Constater l’impact des chats est une étape nécessaire, mais n’est pas une fin en soi. Les gouvernements comme les particuliers ont un rôle à jouer pour améliorer la cohabitation. Tour d’horizon des solutions existantes dans le monde, des plus populaires aux plus clivantes, des plus efficaces aux plus illusoires.
Dans cet article, la plupart des informations viennent d’une thèse et d’une revue de la littérature scientifique de 2020 “Les chats domestiques et leurs impacts sur la biodiversité : Un angle mort dans l’application du droit de la conservation de la nature”.

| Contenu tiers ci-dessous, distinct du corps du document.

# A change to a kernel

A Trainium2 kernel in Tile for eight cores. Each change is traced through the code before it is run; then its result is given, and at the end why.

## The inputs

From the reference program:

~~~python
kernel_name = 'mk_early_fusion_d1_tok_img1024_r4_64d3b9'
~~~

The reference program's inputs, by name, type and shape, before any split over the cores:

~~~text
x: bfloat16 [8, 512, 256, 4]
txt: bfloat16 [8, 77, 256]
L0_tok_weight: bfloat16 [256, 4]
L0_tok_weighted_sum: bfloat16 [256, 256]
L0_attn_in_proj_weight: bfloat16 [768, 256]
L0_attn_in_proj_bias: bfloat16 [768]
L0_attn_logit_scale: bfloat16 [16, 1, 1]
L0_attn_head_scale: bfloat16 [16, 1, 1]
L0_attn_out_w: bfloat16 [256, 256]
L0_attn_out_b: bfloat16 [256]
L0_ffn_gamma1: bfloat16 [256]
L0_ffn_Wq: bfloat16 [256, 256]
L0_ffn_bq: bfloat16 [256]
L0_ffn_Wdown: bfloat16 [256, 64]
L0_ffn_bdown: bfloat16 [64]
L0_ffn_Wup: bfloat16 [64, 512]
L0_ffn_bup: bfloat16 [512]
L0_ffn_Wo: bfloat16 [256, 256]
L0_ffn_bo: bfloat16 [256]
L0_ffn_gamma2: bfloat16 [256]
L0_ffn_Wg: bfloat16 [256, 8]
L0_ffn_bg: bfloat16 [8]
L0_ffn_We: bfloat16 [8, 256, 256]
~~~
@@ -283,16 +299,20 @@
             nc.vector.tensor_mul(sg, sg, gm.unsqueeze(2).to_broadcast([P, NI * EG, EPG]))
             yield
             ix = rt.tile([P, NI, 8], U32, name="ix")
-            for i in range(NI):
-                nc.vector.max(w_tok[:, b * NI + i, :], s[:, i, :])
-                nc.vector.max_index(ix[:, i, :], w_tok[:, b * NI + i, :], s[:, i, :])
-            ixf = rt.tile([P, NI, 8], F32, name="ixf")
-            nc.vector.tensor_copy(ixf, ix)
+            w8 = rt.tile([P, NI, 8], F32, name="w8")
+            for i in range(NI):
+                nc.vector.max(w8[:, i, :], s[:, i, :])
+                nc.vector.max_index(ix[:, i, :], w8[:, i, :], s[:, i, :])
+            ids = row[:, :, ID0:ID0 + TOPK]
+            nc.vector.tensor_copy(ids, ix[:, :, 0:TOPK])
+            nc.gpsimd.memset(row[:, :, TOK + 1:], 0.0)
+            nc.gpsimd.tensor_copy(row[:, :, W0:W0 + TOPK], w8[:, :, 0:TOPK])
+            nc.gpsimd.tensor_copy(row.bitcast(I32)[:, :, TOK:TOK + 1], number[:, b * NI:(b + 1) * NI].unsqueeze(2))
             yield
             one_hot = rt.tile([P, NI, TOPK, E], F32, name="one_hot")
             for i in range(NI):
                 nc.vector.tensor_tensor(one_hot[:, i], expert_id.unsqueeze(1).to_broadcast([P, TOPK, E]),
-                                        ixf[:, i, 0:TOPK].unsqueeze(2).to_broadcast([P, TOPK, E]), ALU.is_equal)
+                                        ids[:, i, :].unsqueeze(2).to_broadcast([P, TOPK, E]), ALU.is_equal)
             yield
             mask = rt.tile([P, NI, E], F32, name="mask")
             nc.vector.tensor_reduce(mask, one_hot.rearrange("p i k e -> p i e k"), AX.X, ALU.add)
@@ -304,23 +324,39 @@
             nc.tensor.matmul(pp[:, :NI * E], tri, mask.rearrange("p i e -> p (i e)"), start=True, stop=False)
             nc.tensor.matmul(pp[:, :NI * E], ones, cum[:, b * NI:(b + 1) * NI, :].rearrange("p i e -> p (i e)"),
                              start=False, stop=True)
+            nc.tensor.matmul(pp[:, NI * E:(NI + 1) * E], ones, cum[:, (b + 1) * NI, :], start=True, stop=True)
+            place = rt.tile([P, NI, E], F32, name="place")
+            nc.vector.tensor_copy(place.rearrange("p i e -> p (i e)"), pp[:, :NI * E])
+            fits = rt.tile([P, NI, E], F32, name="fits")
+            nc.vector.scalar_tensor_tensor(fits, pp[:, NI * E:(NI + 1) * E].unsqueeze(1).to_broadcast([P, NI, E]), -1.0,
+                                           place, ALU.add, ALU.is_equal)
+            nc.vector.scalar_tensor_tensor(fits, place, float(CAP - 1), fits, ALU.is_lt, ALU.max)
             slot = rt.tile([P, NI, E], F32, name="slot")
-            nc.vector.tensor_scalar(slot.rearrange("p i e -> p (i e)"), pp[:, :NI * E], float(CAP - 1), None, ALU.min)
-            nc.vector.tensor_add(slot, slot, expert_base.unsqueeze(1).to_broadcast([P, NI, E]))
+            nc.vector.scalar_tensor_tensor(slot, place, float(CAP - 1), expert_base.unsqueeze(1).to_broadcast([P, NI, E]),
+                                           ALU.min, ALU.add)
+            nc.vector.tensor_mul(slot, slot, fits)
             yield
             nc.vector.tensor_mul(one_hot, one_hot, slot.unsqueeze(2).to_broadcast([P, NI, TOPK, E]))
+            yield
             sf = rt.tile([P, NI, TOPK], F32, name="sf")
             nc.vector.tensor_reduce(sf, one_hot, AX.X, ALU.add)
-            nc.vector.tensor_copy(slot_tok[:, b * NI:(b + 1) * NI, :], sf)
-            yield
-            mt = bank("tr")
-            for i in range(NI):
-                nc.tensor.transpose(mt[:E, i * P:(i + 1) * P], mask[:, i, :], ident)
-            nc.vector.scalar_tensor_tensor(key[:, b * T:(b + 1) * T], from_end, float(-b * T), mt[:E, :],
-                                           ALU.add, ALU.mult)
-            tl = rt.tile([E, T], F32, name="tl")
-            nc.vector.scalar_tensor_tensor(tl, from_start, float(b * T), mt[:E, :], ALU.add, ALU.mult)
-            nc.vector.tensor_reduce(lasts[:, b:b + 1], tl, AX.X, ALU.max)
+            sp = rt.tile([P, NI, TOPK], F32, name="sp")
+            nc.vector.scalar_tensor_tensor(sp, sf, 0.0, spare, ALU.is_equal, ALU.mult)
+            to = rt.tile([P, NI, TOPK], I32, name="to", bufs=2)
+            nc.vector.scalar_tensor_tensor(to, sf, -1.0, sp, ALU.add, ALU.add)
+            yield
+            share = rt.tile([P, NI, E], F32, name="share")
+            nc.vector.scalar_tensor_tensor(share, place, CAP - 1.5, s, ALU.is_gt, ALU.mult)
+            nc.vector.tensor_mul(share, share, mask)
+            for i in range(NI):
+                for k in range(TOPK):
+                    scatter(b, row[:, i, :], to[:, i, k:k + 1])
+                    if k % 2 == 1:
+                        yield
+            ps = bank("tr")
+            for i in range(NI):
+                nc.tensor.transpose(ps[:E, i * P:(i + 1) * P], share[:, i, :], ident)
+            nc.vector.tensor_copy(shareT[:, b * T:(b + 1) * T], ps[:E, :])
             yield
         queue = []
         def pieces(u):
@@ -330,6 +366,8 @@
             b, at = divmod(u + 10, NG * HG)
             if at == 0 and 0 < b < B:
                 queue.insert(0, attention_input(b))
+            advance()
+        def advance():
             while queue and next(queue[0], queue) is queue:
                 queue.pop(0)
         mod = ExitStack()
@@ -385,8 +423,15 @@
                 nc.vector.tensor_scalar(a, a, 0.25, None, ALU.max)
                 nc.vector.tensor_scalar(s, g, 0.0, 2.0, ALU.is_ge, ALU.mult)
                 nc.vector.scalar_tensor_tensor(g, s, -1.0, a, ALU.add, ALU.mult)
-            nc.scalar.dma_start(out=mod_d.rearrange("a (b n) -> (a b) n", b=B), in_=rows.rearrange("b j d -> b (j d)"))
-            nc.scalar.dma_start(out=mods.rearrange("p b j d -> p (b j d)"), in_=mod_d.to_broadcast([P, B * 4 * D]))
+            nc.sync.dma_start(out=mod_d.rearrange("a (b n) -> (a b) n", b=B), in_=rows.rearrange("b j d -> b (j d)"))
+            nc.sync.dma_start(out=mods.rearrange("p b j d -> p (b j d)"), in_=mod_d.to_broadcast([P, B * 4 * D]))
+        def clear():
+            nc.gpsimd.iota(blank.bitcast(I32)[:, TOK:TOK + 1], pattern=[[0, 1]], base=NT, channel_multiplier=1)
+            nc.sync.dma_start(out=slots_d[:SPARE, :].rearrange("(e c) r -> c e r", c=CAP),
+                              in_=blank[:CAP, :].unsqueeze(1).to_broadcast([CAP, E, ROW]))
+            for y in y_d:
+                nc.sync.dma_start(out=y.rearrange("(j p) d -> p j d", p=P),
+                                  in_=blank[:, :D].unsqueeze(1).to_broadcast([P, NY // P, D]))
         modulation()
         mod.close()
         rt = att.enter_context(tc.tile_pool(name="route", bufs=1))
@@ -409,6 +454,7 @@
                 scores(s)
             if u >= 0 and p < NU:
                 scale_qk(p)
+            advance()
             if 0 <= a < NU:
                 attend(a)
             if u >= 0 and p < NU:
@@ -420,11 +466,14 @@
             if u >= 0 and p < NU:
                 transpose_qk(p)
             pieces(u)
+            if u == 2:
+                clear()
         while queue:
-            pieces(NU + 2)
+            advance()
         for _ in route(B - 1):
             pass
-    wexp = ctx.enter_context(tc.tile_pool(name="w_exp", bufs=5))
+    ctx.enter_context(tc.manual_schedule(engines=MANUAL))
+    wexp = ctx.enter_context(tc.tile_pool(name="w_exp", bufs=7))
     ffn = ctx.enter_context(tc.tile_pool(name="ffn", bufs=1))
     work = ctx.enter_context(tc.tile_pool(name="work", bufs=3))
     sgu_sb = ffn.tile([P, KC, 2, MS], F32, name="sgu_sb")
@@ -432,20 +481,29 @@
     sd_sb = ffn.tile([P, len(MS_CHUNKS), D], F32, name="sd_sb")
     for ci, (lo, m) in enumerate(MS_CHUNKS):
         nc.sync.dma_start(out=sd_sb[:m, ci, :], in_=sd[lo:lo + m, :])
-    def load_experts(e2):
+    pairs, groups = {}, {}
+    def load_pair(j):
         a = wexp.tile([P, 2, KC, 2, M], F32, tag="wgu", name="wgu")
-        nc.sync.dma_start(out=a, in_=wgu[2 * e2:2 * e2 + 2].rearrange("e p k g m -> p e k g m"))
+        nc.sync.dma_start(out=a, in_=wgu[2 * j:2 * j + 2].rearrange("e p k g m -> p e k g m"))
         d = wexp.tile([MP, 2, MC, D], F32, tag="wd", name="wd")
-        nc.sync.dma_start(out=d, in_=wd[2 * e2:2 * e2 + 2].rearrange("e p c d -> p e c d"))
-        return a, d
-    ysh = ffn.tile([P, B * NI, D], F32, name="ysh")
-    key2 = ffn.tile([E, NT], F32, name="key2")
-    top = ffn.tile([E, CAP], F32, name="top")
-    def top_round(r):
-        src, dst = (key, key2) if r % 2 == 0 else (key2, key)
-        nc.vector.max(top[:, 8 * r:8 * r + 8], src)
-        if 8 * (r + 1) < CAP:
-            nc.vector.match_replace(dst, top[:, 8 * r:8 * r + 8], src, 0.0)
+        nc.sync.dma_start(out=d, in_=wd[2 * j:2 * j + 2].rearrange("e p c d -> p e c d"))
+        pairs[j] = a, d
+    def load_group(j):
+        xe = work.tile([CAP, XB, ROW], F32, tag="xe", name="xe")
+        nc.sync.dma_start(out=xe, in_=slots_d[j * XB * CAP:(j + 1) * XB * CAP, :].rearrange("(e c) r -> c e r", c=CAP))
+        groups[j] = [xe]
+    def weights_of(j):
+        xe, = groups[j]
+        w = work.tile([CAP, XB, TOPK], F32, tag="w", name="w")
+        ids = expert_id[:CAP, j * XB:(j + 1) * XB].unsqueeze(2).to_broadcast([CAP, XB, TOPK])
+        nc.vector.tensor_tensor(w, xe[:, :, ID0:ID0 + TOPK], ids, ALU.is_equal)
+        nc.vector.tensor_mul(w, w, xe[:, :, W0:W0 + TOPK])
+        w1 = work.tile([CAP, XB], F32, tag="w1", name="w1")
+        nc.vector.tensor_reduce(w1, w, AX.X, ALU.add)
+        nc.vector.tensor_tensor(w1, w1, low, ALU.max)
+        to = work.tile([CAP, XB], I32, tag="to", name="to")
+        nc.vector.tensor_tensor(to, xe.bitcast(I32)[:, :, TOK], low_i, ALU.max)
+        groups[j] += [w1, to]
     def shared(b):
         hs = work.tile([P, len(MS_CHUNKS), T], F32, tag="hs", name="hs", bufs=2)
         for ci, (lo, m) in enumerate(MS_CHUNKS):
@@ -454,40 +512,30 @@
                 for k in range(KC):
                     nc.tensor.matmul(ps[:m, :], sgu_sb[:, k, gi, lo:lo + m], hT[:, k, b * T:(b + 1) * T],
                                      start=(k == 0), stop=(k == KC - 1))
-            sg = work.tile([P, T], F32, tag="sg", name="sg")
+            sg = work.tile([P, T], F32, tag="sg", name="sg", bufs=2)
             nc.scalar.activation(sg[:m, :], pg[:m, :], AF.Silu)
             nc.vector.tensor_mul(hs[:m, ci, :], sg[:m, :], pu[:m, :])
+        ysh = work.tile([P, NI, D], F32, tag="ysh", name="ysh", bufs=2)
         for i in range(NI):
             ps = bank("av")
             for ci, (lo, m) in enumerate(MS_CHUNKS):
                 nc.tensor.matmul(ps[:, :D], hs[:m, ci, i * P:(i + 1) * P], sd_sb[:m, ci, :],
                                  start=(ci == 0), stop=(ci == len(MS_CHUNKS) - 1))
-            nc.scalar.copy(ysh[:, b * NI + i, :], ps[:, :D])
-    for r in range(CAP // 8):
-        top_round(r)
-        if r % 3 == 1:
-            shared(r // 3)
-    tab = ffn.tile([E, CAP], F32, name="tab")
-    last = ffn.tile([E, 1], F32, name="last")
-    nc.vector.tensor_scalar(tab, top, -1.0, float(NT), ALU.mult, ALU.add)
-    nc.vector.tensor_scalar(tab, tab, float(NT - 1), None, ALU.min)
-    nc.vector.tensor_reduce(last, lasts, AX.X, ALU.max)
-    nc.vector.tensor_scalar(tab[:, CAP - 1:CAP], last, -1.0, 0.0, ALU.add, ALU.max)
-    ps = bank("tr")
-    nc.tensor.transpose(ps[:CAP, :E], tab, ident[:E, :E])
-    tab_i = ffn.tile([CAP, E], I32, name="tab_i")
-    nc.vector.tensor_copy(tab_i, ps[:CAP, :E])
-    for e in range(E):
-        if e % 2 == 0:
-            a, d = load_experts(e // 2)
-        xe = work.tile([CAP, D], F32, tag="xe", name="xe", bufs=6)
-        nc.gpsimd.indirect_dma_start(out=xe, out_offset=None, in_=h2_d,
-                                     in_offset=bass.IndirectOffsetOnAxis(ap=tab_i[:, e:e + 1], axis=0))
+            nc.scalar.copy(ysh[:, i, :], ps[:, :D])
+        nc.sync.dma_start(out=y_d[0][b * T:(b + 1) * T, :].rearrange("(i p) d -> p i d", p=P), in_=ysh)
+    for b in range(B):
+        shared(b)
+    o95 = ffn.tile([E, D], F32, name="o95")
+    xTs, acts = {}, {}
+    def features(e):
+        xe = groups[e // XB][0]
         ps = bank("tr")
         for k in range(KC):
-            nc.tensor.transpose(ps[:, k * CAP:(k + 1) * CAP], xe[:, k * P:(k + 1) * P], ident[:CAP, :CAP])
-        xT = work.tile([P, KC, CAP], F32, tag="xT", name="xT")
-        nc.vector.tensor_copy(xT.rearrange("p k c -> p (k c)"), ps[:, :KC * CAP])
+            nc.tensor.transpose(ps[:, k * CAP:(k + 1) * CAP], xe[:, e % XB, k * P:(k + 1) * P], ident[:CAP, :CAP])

Une importante partie de la solution passe par un travail sur la législation. Nous retrouvons ici un éventail classique de mesures pour la gestion de beaucoup de problèmes. Pas mal de mesures présentées ici ont été mises en place ou au moins testées, généralement en Australie et en Nouvelle-Zélande.
Propriétaires de chats : davantage de règles et de cadres
La première proposition, qui est généralement assez consensuelle dans tous les pays, est l’obligation de la stérilisation des animaux non dédiés spécifiquement à la reproduction et l’identification obligatoire.
La stérilisation
Dans certaines régions, la réflexion porte sur la mise en place des systèmes de quota (x animaux maximum par foyer). Ou la mise en place de permis pour animaux de compagnie. Un permis pour tous à la majorité, retiré en cas de manquement, par exemple maltraitance, non stérilisation, etc.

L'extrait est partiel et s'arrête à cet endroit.